The transition to relapse was marked by substantially more extensive neural disruptions, demonstrating the progressive and dynamic nature of addiction-related brain changes. Our ReHo analysis revealed decreased activity across an array of cortical regions, including the left middle cingulate gyrus, bilateral postcentral gyri, bilateral superior temporal gyri, left middle occipital gyrus, left cuneus, and right calcarine fissure. This widespread pattern of cortical hypoactivity suggests broad disruption of networks involved in multiple cognitive and sensory processes43,44. The middle cingulate gyrus, showing consistently reduced activity, serves as a crucial hub for error detection, behavioral adjustment, and emotional regulation through its extensive connections with the anterior cingulate cortex and prefrontal regions45,46,47. Its dysfunction may fundamentally impair an individual’s ability to monitor and regulate drug-seeking behaviors, potentially contributing to the persistence of addiction despite negative consequences48.

The observed reduction in activity across sensorimotor regions, including the bilateral postcentral gyri and visual processing areas, suggests compromised integration of sensory information that may affect how environmental stimuli are processed and interpreted49,50,51. This altered sensory processing could contribute to the enhanced salience of drug-related cues while diminishing the ability to engage with non-drug-related environmental stimuli28. The broad nature of these cortical alterations indicates that relapse involves not just discrete changes in reward-related circuits but rather a fundamental reorganization of how the brain processes and responds to both internal and external signals52,53.

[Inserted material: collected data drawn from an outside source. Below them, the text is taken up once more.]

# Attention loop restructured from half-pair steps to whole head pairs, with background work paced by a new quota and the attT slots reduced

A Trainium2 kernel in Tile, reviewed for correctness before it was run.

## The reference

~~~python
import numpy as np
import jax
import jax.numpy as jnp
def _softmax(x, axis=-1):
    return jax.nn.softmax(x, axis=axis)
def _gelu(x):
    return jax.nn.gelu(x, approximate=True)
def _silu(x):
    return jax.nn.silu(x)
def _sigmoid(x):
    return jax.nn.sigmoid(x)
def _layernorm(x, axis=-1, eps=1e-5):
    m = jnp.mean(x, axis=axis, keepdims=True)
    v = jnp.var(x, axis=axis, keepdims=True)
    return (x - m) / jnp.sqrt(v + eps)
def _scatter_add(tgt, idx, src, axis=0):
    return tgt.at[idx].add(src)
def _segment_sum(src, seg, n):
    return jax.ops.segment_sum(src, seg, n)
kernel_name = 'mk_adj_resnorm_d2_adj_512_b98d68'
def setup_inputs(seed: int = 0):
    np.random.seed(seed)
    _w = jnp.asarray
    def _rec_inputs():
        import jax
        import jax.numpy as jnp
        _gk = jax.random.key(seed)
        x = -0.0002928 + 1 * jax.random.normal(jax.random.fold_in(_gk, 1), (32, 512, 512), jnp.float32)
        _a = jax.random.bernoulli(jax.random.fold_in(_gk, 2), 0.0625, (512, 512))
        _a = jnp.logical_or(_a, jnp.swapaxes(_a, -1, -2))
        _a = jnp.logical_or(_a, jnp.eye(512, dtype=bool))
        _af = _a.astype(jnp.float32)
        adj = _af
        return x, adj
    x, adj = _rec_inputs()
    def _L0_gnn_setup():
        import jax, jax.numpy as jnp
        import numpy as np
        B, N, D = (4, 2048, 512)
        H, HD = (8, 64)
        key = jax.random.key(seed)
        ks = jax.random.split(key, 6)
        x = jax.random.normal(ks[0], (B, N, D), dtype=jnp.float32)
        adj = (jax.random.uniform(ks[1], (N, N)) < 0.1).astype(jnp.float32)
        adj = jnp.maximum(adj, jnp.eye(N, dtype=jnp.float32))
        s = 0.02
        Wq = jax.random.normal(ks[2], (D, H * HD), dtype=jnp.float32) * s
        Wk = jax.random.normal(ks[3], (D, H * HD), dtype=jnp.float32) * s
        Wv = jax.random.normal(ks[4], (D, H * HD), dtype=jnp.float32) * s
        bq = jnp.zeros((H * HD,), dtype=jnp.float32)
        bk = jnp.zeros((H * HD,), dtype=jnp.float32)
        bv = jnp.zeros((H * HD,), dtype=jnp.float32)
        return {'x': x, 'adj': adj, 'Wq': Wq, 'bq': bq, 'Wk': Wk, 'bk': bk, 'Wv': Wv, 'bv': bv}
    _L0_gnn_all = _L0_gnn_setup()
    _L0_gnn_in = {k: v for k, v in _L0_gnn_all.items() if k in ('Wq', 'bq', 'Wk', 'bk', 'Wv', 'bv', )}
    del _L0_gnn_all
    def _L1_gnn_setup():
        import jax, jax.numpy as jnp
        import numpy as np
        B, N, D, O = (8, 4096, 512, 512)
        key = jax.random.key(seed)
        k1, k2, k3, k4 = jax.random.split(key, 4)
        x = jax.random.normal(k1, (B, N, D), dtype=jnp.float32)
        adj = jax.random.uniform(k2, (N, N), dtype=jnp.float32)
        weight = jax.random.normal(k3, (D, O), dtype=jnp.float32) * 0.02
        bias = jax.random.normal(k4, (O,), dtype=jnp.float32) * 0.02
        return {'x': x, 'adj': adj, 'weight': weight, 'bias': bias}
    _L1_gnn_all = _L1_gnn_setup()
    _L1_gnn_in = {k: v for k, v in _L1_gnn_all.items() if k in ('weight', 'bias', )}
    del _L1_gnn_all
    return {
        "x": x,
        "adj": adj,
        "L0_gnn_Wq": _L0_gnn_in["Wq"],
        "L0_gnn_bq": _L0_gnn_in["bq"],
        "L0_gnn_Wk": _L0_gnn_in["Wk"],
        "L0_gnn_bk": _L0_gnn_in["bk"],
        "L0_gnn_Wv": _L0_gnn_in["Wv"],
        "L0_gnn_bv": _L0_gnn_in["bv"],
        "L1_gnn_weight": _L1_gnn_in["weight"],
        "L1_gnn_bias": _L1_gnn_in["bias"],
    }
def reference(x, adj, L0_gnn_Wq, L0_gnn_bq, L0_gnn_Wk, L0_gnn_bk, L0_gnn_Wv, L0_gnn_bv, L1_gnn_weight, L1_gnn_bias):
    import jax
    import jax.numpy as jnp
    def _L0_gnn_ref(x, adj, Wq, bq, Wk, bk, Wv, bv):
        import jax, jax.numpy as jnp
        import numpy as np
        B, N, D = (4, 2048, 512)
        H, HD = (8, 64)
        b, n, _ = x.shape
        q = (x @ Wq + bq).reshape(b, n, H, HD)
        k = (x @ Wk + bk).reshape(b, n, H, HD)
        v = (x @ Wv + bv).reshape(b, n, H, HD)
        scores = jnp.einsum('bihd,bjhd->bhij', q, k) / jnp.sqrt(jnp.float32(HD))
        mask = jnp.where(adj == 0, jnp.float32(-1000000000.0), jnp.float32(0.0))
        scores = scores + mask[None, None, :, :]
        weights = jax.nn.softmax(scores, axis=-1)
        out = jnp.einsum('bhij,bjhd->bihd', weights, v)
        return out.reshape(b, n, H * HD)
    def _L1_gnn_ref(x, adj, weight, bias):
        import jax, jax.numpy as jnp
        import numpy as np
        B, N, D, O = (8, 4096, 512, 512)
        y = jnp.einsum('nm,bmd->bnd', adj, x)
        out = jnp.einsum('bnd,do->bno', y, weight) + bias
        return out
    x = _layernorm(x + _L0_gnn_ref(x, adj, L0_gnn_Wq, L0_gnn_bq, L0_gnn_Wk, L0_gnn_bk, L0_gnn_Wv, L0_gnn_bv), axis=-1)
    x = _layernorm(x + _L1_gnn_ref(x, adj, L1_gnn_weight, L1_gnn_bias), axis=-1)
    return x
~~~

Importantly, during the relapse phase, we observed a distinct pattern of increased activity in several key regions, including the left opercular part of inferior frontal gyrus, left caudate, bilateral hippocampus, right precuneus, and right parahippocampal gyrus. The fALFF analysis complemented these findings by revealing enhanced activity in additional regions, including the left putamen, left thalamus, right anterior cingulate gyrus, and right putamen. This complex pattern of subcortical hyperactivity suggests strengthened engagement of multiple parallel circuits involved in reward processing, memory formation, and behavioral control54. The enhanced activity in hippocampal and parahippocampal regions is particularly noteworthy, as these structures play crucial roles in contextual learning and memory consolidation55. Their hyperactivity during relapse may strengthen the associations between environmental contexts and drug-seeking behaviors, potentially contributing to the high rates of context-induced relapse observed in clinical settings56.

The direct comparison between relapse and abstinence stages revealed specific progression patterns in neural adaptation that provide crucial insights into the evolution of addiction-related brain changes. We observed decreased ReHo values in the left inferior temporal gyrus alongside increased values in the left fusiform gyrus and left olfactory region, suggesting altered processing of sensory and emotional information57,58,59. Most notably, the fALFF analysis demonstrated increased activity in the bilateral caudate nucleus, marking a significant shift in the locus of striatal involvement across addiction stages. This progression from predominantly putamen-centered alterations during abstinence to enhanced caudate nucleus activity during relapse represents a potential neural substrate for the transition from purely habit-based to more complex, goal-directed drug-seeking behaviors60,61. The caudate nucleus, as part of the associative striatum, integrates information from multiple cortical regions to guide goal-directed behavior, and its enhanced activation may reflect the increasing complexity of drug-seeking strategies as addiction progresses62.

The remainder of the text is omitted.